ULTIMAMENTE venho sendo consumidor forçado de drágeas,
comprimidos, cápsulas e pomadas que me levaram a meditar na
misteriosa relação entre a doença e o remédio. Não cheguei ainda a
conclusões dignas de publicidade, e talvez não chegue nunca a
elaborá-las, porque se o número de doenças é enorme, o de
medicamentos destinados a combatê-las é infinito, e a gente sabe o
mal que habita em nosso organismo, porém fica perplexo diante dos
inúmeros agentes terapêuticas que se oferecem para extingui-lo. E de
experiência em experiência, de tentativa em tentativa, em vez de
acertar com o remédio salvador, esbarramos é com uma nova moléstia
causada ou incrementada por ele, e para debelar a qual se apresenta
novo pelotão de remédios, que, por sua vez.
De modo geral, quer me parecer que o homem contemporâneo está
mais escravizado aos remédios do que às enfermidades.
Ninguém sai de uma farmácia sem ter comprado, no mínimo, cinco
medicamentos prescritos pelo médico ou pelo vizinho ou por ele
mesmo, cliente. Ir à farmácia substitui hoje o saudoso hábito de ir ao
cinema ou ao Jardim Botânico.
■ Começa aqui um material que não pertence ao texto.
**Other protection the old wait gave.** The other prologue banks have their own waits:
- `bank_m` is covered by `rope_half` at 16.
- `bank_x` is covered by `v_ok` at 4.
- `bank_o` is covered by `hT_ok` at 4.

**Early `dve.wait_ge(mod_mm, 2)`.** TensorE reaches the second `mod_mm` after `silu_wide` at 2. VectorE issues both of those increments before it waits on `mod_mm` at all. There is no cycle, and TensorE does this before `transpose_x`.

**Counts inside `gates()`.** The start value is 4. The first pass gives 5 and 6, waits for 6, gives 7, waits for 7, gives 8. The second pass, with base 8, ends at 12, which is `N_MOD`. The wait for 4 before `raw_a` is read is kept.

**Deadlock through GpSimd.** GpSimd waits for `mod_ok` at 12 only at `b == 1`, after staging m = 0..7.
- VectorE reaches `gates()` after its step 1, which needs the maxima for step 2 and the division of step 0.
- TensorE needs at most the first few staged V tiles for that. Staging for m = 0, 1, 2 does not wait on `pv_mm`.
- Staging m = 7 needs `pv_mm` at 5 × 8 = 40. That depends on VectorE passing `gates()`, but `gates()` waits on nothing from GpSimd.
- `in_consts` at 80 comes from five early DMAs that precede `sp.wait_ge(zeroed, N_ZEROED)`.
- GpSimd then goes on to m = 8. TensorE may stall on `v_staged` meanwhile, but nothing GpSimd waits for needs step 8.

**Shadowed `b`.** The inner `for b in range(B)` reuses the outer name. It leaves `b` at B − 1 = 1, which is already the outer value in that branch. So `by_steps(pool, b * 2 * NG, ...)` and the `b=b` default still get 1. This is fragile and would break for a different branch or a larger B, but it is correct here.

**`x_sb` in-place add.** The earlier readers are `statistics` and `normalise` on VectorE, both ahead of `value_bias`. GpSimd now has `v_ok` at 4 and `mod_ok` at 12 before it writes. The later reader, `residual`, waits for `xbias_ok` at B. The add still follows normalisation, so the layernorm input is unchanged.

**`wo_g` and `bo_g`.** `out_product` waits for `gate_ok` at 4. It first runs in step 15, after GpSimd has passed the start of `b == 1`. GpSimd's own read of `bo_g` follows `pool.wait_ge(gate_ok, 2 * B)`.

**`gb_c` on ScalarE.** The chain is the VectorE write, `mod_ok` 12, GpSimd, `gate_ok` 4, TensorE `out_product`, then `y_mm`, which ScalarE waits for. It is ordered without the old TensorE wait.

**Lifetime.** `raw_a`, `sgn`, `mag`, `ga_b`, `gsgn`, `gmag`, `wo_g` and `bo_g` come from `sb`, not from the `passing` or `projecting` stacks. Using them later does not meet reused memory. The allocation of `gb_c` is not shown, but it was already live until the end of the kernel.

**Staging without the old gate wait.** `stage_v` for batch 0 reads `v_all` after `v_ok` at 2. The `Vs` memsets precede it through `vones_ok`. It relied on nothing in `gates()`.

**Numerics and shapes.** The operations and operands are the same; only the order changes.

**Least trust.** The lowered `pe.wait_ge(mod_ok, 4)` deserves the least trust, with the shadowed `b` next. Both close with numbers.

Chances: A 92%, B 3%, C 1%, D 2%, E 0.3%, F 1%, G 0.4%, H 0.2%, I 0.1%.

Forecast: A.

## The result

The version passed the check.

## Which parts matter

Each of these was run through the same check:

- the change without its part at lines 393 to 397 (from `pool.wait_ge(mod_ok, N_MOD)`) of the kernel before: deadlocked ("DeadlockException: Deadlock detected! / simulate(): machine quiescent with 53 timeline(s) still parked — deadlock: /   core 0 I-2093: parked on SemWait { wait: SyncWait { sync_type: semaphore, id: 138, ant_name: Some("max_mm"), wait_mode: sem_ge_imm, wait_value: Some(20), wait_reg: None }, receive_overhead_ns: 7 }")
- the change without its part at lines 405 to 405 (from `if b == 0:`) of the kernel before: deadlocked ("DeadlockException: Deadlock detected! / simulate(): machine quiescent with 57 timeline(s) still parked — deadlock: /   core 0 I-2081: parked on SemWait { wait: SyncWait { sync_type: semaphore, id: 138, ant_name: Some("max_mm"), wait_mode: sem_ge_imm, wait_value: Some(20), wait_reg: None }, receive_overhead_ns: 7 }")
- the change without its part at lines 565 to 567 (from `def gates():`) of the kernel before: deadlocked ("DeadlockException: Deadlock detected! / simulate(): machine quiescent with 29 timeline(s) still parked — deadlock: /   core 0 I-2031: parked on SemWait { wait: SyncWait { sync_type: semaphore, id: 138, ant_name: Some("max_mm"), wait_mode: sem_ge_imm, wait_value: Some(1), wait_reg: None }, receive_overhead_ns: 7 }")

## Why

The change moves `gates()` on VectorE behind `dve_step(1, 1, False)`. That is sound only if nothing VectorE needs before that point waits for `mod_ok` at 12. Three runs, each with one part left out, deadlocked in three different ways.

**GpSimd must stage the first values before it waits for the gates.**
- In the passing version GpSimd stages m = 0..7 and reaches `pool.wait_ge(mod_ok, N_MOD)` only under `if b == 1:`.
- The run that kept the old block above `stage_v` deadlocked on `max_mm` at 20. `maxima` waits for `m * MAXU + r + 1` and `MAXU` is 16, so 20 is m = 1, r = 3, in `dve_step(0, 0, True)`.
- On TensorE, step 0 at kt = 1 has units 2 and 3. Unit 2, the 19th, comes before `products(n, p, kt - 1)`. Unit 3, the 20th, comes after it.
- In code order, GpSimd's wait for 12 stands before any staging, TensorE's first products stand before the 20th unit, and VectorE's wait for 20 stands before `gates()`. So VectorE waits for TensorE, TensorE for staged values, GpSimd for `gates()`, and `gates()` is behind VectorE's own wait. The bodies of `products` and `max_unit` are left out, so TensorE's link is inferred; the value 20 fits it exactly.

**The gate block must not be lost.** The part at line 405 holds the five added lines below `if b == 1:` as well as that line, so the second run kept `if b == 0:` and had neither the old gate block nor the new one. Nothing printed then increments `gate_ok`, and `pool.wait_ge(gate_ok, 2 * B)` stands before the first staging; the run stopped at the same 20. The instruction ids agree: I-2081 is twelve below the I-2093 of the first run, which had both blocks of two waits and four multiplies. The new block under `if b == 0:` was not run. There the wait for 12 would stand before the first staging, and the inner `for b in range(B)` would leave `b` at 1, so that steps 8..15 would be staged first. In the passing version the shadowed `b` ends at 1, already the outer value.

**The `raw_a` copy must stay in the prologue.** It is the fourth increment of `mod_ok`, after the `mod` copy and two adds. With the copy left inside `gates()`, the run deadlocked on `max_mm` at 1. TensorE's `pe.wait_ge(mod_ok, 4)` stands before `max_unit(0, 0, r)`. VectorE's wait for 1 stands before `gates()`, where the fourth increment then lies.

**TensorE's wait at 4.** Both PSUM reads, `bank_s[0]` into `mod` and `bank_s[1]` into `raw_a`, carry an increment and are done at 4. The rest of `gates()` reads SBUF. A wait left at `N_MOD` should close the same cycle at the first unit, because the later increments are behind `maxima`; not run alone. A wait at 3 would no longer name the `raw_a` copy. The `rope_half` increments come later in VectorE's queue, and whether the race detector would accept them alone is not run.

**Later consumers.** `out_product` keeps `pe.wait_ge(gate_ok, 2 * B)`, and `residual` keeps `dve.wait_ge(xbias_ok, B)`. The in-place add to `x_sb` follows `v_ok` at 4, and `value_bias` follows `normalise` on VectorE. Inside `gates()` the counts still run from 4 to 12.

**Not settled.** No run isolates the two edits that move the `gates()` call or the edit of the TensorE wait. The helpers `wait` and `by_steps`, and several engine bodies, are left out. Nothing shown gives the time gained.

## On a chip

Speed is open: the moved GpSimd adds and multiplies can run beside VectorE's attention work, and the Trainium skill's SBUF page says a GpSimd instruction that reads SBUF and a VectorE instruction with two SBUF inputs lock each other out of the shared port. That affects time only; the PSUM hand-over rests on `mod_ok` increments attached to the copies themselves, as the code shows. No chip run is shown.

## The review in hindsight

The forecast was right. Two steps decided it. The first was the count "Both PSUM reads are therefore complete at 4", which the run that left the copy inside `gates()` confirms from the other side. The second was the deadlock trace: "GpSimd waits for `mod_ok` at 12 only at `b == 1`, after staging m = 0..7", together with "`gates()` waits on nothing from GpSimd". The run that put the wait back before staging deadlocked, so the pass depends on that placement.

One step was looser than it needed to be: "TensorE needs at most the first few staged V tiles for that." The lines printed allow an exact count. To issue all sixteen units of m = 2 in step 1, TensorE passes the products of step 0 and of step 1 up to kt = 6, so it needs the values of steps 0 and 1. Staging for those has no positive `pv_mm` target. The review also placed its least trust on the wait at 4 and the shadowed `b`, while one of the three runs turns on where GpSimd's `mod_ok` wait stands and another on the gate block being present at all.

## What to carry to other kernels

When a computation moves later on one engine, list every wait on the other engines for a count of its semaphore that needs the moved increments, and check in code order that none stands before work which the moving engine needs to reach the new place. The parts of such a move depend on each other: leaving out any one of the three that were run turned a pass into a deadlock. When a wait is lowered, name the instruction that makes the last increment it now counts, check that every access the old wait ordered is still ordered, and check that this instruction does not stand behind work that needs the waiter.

Antes do trabalho, você tem de passar
obrigatoriamente numa farmácia, e depois do trabalho não se esqueça
de voltar lá. Pode faltar-lhe justamente a droga para fazê-lo dormir,
que é a mais preciosa de todas. A conseqüente noite de insônia será
consumida no pensamento de que o uso incessante de remédios vai
produzindo o esquecimento de comprá-los, de modo que a solução
seria talvez montar o nosso próprio laboratório doméstico, para ter à
mão, a tempo e hora, todos os recursos farmacêuticos de que pode
necessitar um homem, doente ou sadio, pouco importa, pois todo
sadio é um doente em potencial, ou melhor, todo ser humano é
carente de remédio. Principalmente, de remédio novo, com
embalagem nova, propriedades novas e novíssima eficácia, ou seja,
que se não curar este mal, conhecido, irá curar outro, de que somos
portadores sem sabê-lo.
Em que ficamos: o remédio gera a doença, ou a doença repele o
remédio, que é absorvido por artes do nosso fascínio pela droga,
materialização do sonho da saúde perfeita, que a publicidade nos
impinge? Já não se fazem mais remédios merecedores de confiança?
Já não há mais doentes dignos de crédito, que tenham moléstias
diagnosticáveis, e só estas, e não, pelo contrário, males absurdos, de
impossível identificação, que eles mesmos inventaram, para desespero
da Medicina e da farmacopéia?
Há laboratórios geradores de infecções novas ou agravadores das
existentes, para atender ao fabrico de drogas destinadas a debelá-las?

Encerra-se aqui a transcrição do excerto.